Research conducted at Purdue University by Maria Brann, assistant professor of communication studies at West Virginia University, and Marifran Mattson, associate professor of communication at Purdue, shows patient privacy is breached when hospital employees talk about patient cases in public areas, such as the cafeteria, or with people outside of work. The researchers' paper appears in the spring issue of the journal Health Communication."

Thanks to the Science Blog for this link.

Wednesday, June 09, 2004

Article: For Sale by Public Auction -- Juicy Laptop Secrets

Yet another story about personal and commercial information left on hard-drives sold at auction:

Yahoo! News - For Sale by Public Auction -- Juicy Laptop Secrets:

"... In all, the firm's technicians were able to pull sensitive details from 70 of the 100 machines it bought.

In one case, it obtained a particularly vulnerable hard drive from online auction site eBay that apparently once belonged to one of Europe's largest insurance companies.

On the hard drive were current details of customers' pension plans, payroll records, personnel details, login codes and administration passwords for the company's Intranet site. Home addresses, telephone numbers and dates of birth of customers were also listed in 77 Microsoft Excel files, the company said. ..."

Tuesday, June 08, 2004

Article: Think before you text

Years later, cell phone text messages can come back to haunt you. According to CNN.com, ancient text messages may be ordered to be produced as evidence in the Kobe Bryant trial (see below). These messages "tend to be saved on servers."

Canada's federal privacy law, PIPEDA, has applied to telecom companies since 2001. One of the principles of the law is that information can only be retained for as long as is reasonable for the purposes for which the information was collected:

4.5 Principle 5 -- Limiting Use, Disclosure, and Retention

Personal information shall not be used or disclosed for purposes other than those for which it was collected, except with the consent of the individual or as required by law. Personal information shall be retained only as long as necessary for the fulfilment of those purposes.

4.5.2

Organizations should develop guidelines and implement procedures with respect to the retention of personal information. These guidelines should include minimum and maximum retention periods. Personal information that has been used to make a decision about an individual shall be retained long enough to allow the individual access to the information after the decision has been made. An organization may be subject to legislative requirements with respect to retention periods.

4.5.3

Personal information that is no longer required to fulfil the identified purposes should be destroyed, erased, or made anonymous. Organizations shall develop guidelines and implement procedures to govern the destruction of personal information.

It would seem that Canadian telcos should not be retaining these messages indefinitely. Of course, "should" and "do" are two entirely different matters... Beware what you text, it may come back in civil or criminal proceedings.
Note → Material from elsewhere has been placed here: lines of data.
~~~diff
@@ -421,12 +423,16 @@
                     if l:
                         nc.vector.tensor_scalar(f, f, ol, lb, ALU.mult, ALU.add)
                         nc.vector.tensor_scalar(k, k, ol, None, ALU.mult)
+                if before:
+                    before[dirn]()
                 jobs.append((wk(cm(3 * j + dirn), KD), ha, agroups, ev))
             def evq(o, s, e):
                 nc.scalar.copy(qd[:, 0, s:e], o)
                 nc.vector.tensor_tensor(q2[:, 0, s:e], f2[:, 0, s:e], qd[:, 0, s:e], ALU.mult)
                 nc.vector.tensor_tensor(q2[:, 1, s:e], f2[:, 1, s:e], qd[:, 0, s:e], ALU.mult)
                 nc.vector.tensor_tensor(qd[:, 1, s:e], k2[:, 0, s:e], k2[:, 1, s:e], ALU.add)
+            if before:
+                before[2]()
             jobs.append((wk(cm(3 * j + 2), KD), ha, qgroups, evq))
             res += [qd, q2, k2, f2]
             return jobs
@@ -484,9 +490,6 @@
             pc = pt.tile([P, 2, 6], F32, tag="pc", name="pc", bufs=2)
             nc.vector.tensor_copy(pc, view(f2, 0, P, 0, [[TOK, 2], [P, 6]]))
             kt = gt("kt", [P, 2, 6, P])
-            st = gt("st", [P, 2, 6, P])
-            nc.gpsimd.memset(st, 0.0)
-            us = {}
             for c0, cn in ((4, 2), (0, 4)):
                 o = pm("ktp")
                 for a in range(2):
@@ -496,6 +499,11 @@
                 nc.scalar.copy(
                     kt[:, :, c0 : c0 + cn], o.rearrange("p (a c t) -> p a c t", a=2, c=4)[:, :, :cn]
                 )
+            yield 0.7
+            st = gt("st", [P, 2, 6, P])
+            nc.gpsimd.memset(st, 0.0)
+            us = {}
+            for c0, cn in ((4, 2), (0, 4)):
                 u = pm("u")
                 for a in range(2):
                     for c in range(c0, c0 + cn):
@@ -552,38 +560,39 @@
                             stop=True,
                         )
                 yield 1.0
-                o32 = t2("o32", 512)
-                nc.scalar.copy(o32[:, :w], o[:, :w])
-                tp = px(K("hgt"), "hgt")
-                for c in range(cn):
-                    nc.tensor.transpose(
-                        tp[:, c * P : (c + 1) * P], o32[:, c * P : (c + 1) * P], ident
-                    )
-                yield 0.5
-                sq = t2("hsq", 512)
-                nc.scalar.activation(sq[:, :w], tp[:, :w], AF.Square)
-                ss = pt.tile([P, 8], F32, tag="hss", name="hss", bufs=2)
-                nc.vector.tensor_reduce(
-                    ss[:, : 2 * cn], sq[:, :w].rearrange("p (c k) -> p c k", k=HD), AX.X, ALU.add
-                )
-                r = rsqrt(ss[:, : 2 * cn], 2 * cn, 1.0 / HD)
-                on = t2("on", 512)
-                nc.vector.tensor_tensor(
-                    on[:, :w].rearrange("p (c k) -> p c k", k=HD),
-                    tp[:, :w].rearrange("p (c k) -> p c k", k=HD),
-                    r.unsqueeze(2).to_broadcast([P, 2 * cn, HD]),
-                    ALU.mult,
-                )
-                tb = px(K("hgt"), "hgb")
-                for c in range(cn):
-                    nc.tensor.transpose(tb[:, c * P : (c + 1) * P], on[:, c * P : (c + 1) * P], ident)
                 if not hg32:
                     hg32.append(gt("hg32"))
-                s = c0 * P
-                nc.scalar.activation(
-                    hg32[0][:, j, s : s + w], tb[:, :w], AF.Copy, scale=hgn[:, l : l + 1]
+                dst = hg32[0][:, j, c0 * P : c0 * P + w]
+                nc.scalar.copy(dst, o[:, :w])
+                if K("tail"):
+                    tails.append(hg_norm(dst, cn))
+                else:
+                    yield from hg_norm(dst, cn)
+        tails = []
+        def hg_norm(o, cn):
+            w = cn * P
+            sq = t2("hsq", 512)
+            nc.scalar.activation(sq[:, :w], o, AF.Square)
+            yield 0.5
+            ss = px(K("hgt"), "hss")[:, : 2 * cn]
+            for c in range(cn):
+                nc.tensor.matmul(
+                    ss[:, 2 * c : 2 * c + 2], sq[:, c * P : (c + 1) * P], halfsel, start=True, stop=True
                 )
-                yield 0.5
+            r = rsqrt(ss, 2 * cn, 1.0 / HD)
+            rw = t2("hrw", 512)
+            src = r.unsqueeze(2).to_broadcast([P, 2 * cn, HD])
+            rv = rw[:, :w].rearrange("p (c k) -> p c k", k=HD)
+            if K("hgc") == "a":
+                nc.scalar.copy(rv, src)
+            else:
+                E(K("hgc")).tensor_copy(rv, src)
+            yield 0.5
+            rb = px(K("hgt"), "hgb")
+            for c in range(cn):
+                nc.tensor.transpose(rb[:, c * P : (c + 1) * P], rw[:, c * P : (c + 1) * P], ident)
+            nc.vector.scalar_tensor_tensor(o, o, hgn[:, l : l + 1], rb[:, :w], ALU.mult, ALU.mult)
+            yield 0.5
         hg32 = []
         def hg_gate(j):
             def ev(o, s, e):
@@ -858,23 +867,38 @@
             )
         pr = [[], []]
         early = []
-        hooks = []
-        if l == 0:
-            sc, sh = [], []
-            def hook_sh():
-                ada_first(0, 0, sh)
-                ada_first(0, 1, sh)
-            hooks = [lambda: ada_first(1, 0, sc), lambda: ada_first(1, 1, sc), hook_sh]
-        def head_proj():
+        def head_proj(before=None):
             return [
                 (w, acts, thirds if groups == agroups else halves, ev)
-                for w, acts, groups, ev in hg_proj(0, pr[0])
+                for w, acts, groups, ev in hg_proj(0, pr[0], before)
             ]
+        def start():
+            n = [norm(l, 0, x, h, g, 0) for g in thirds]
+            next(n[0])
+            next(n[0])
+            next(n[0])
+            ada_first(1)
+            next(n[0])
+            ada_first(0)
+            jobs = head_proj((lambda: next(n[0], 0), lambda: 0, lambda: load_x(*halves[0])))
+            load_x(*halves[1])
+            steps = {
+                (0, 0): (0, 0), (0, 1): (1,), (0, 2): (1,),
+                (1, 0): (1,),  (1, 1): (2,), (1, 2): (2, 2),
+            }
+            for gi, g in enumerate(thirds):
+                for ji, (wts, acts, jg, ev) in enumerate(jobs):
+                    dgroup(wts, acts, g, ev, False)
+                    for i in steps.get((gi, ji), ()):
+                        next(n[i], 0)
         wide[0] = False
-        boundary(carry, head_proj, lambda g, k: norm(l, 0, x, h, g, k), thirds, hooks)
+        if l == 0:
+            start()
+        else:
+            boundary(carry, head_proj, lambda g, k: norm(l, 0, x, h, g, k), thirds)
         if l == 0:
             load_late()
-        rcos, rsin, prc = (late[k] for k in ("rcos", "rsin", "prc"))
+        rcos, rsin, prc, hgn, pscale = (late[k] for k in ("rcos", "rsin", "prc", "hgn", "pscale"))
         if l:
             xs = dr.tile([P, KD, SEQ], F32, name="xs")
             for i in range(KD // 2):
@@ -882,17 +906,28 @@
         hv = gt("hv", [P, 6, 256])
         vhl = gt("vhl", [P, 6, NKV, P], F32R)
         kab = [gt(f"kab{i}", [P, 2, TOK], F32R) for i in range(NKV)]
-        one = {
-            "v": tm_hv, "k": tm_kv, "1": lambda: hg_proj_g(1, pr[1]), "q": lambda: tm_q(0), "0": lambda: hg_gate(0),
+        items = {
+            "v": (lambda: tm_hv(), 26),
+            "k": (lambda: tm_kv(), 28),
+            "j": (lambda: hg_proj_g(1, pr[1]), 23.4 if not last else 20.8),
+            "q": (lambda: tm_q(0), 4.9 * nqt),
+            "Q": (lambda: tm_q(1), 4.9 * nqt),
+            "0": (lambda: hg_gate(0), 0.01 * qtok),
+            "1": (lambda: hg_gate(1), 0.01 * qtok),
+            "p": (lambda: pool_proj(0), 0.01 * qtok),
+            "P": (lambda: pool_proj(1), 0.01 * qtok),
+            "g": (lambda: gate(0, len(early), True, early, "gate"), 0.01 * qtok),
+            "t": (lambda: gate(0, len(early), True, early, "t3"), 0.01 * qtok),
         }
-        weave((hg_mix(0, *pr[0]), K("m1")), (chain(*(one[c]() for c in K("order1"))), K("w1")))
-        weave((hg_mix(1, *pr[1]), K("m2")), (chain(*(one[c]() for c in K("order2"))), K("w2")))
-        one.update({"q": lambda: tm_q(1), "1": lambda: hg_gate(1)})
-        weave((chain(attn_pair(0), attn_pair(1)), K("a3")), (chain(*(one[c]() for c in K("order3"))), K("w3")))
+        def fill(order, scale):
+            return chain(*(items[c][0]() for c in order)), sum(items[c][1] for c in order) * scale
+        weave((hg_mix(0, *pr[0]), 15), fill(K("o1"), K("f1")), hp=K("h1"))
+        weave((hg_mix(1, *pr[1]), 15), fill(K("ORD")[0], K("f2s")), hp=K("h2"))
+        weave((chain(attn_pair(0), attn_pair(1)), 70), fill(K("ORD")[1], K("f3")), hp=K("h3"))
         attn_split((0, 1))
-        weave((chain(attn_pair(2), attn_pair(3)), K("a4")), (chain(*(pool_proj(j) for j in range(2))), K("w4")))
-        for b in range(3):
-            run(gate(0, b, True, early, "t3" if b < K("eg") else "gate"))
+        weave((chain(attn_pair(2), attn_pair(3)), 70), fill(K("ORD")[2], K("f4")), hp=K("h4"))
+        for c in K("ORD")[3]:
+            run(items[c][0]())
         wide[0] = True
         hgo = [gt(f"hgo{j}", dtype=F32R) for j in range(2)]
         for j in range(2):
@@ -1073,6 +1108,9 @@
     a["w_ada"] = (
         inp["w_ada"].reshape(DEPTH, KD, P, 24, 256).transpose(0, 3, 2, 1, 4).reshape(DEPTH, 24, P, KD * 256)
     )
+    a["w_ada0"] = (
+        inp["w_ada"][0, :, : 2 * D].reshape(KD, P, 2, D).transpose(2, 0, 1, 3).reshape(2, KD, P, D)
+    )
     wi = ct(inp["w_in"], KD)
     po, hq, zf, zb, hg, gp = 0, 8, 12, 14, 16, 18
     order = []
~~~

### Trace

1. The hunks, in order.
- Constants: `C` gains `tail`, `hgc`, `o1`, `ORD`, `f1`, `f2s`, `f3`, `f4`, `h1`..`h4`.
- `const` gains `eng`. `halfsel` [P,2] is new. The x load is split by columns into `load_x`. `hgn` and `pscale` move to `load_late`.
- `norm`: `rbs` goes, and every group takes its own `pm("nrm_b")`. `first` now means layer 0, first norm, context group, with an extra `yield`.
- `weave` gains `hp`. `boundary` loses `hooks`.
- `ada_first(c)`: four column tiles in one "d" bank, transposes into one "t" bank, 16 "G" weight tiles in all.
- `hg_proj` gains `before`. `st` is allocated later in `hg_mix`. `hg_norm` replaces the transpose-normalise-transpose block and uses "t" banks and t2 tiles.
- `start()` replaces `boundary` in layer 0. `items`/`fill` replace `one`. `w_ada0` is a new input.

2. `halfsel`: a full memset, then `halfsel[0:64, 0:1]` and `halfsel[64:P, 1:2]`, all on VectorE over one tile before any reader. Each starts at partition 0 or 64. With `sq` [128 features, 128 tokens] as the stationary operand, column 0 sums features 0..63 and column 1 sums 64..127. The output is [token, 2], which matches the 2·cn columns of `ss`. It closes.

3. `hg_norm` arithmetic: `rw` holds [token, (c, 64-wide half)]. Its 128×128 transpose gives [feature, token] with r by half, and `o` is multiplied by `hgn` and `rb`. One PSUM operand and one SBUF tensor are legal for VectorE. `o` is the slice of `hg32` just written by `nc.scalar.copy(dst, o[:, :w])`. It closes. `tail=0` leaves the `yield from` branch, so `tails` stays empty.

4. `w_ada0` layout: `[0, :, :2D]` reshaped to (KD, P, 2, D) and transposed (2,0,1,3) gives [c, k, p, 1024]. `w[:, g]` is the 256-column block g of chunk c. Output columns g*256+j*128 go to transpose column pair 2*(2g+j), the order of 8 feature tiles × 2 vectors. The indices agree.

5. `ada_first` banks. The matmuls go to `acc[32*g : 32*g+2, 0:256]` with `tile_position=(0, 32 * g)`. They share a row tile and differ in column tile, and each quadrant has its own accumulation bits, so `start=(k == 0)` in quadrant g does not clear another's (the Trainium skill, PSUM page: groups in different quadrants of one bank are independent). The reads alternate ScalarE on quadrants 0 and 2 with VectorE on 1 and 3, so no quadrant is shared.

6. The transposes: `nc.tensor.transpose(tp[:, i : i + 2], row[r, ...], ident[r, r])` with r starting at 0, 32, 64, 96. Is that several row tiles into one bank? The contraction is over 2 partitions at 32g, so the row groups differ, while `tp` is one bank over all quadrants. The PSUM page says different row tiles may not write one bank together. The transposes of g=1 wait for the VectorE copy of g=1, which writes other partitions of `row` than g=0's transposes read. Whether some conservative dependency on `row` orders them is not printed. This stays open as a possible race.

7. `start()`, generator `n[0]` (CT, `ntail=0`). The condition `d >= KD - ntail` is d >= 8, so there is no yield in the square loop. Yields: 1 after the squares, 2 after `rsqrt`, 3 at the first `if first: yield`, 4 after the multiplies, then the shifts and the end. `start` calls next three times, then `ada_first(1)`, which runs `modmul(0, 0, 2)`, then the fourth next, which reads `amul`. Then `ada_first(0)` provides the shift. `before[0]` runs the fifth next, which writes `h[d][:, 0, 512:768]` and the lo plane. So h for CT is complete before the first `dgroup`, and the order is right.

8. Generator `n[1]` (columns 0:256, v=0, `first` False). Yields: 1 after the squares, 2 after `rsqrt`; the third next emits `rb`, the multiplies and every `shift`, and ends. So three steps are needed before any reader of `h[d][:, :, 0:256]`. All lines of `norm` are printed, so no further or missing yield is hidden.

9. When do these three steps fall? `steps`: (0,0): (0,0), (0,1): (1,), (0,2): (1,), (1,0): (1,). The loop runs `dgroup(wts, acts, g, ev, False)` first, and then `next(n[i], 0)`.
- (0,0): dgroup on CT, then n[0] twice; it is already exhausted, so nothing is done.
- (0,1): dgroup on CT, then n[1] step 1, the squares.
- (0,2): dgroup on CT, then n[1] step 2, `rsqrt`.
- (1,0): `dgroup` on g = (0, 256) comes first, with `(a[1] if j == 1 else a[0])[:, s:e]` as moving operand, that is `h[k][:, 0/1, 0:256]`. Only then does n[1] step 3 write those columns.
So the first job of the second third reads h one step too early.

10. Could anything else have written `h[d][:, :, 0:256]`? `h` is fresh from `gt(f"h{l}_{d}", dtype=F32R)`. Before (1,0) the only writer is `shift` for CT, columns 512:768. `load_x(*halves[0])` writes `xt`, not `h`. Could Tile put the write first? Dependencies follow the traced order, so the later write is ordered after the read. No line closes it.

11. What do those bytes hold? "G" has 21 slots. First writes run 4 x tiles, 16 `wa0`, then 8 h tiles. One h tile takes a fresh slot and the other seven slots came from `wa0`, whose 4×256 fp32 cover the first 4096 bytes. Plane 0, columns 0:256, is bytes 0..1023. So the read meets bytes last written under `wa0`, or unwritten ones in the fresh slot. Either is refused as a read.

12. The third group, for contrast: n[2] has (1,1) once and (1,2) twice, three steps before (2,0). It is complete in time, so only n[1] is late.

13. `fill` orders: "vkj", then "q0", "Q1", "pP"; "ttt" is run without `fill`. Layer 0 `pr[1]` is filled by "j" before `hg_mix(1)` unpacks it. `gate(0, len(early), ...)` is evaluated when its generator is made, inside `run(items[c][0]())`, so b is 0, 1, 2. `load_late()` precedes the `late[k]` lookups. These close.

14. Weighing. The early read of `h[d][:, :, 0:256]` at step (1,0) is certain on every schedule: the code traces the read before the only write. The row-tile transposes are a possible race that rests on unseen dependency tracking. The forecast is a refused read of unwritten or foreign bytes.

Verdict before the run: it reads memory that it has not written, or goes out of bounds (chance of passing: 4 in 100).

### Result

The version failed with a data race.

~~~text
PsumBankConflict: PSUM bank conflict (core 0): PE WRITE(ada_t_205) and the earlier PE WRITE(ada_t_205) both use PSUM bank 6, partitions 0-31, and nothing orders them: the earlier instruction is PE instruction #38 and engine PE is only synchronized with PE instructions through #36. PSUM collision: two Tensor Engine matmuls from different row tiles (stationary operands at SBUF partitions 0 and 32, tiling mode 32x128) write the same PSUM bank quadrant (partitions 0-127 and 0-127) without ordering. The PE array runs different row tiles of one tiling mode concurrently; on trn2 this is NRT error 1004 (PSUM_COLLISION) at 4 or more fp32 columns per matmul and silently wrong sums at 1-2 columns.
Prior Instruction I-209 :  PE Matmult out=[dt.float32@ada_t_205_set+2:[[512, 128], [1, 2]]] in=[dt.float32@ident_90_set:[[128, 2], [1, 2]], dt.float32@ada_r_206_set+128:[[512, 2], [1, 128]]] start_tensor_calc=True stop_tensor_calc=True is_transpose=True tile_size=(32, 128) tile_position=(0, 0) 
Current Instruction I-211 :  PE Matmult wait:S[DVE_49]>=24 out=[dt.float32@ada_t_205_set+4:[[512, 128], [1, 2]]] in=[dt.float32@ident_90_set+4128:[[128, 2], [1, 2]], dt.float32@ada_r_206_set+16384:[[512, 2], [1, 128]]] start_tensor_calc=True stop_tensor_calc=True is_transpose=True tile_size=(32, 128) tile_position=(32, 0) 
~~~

The CNN story on the Bryan trial is here:

CNN.com - Think before you text - Jun 7, 2004:

"DENVER, Colorado (AP) -- A few hours after NBA star Kobe Bryant had sex with a Vail-area hotel worker last summer, the woman exchanged cell phone text messages with a former boyfriend and someone else.

What's in those messages could help determine whether the sex was consensual or whether Bryant is guilty of rape as charged. The judge himself said the content may be 'highly relevant' to the case.

That the judge could order the woman's cell phone company to produce the messages so long after they were sent shouldn't surprise anyone, analysts say.

Texters beware. Like e-mail and Internet instant messages, text messages tend to be saved on servers.

'One of the false assumptions that people make is that when they hit the delete button, messages are gone forever, but nothing can be further from the truth,' said Jeff Kagan, an independent telecommunications analyst in Atlanta."

See also Slashdot discussion of the issue ...

The Daily Telegraph | This is an Act of total bastardry

The Australian Daily Telegraph has an interesting bit about one person's experience of Australian privacy legislation. Highly recommended (and entertaining) read:

The Daily Telegraph | This is an Act of total bastardry:

By DAVID PENBERTHY

June 9, 2004

JUST over a year ago while driving home along Parramatta Rd I had one of those car accidents that restores your faith in human nature. Or so it seemed.

While changing lanes I failed to check my blindspot and side-swiped another car in the inside lane, smashing its front bumper and headlight and doing a fair bit of damage to my right-hand side.

Given that I was the one who was changing lanes, the accident was my fault. The other bloke couldn't have been nicer, especially, as he explained, he'd just had a new front bumper fitted.

We exchanged names and numbers. I was insured, he wasn't, but given that I was in the wrong it was a simple matter of paying the excess and lumping it.

I processed the forms, but forgot to pay the excess. A couple of weeks later I received a call from my apparent friend which not only spurred me into lightning action, but made me reassess my initial appraisal of the once-genial knockabout with whom I had the pleasure of colliding.

The bloke rang me out of the blue, told me he knew where I lived, that I didn't know what sort of person he was, and that if I didn't pay up by the end of the week he'd get the money off me by other means.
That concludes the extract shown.